Caveats aside, as it stands today, a massive 5,315 units of housing—more than Minneapolis has built in any of the past forty plus years—have been approved on paper but have yet to begin appearing in reality. Here’s what that list looks like:
Biggest Projects Approved, But Yet To Start Construction
- Calhoun Tower PUD — 774 units
- Expo Low Rise PUD — 574 units
- 315 Nicollet — 369 units
- 200 Central — 360 units
- 12th St Apartments — 357 units [Probably dead?]
- North Loop Green — 356 units [Possibly jeopardized by a debate over short-term-rental units, which I am not counting in this total.]
- Malcolm Yards PUD — 348 [Work has started on part of this project, but only on renovating an existing building on the site.]
- Block One — 342 units
- 240 Portland — 318 units
- Dinkytown McDonalds — 308 units
- Art and Architecture — 274 units [Probably dead?]

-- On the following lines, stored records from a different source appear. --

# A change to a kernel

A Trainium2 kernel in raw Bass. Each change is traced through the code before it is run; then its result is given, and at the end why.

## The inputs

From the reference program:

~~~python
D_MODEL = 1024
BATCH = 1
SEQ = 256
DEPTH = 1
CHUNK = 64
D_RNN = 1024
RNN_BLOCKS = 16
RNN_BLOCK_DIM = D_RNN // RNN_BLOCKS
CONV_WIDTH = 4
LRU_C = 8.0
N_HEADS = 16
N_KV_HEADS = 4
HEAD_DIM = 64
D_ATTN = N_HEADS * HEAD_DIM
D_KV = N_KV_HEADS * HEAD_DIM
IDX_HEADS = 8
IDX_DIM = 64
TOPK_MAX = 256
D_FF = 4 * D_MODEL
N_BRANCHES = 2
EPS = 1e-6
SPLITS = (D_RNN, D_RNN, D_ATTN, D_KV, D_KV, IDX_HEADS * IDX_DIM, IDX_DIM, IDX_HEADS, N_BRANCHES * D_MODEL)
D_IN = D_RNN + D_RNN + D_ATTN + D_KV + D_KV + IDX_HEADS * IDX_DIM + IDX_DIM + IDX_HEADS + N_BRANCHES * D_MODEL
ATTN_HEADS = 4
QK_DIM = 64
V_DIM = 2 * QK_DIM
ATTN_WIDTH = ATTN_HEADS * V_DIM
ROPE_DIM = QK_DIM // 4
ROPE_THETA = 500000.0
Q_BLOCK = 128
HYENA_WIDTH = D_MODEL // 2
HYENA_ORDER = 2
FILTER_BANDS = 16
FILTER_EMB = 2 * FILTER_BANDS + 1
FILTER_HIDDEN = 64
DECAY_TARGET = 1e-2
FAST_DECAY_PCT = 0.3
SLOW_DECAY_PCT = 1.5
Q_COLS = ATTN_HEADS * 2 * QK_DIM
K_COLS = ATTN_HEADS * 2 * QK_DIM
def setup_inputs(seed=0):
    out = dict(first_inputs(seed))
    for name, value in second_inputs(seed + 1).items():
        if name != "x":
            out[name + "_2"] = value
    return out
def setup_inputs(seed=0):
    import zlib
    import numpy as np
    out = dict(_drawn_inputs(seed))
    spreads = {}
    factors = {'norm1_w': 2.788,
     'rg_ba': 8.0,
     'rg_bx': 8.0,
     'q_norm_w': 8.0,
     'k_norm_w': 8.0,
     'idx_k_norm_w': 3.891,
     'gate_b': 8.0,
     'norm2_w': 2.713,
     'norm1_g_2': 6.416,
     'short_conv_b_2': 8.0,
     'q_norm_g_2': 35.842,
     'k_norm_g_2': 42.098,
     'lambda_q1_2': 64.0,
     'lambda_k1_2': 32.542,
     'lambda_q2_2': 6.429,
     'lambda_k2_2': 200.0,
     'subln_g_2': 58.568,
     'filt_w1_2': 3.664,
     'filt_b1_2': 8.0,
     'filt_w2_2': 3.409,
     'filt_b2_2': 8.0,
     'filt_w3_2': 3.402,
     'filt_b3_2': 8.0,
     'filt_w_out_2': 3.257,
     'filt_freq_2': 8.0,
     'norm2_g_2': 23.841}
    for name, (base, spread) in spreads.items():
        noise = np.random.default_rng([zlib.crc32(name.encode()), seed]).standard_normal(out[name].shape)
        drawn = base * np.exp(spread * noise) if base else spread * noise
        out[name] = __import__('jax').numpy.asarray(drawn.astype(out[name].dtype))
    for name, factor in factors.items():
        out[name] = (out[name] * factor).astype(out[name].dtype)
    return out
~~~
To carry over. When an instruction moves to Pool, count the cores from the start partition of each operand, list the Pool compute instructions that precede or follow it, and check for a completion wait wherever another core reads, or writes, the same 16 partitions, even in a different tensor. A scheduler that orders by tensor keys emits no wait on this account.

- Vison Loss Resources — 256 units
- Thrivent Block Phase II — 240 units [Reportedly about to break ground]
- HenCen Apartments — 229 units [Reportedly about to break ground]
- Snelling Yards — 210 units
As vaccinations ramp up across the country and the grip of the pandemic hopefully eases, we may start to see more of these stalled projects move forward. However, it seems especially foolish, after the year we’ve had, to predict the future with any confidence. At this point, it seems safe only to say that there’s a huge amount of more housing that’s planned, and a huge amount of untapped potential that still sits on drawing boards, or in the heads of people like the readers of this article. Will it come to fruition?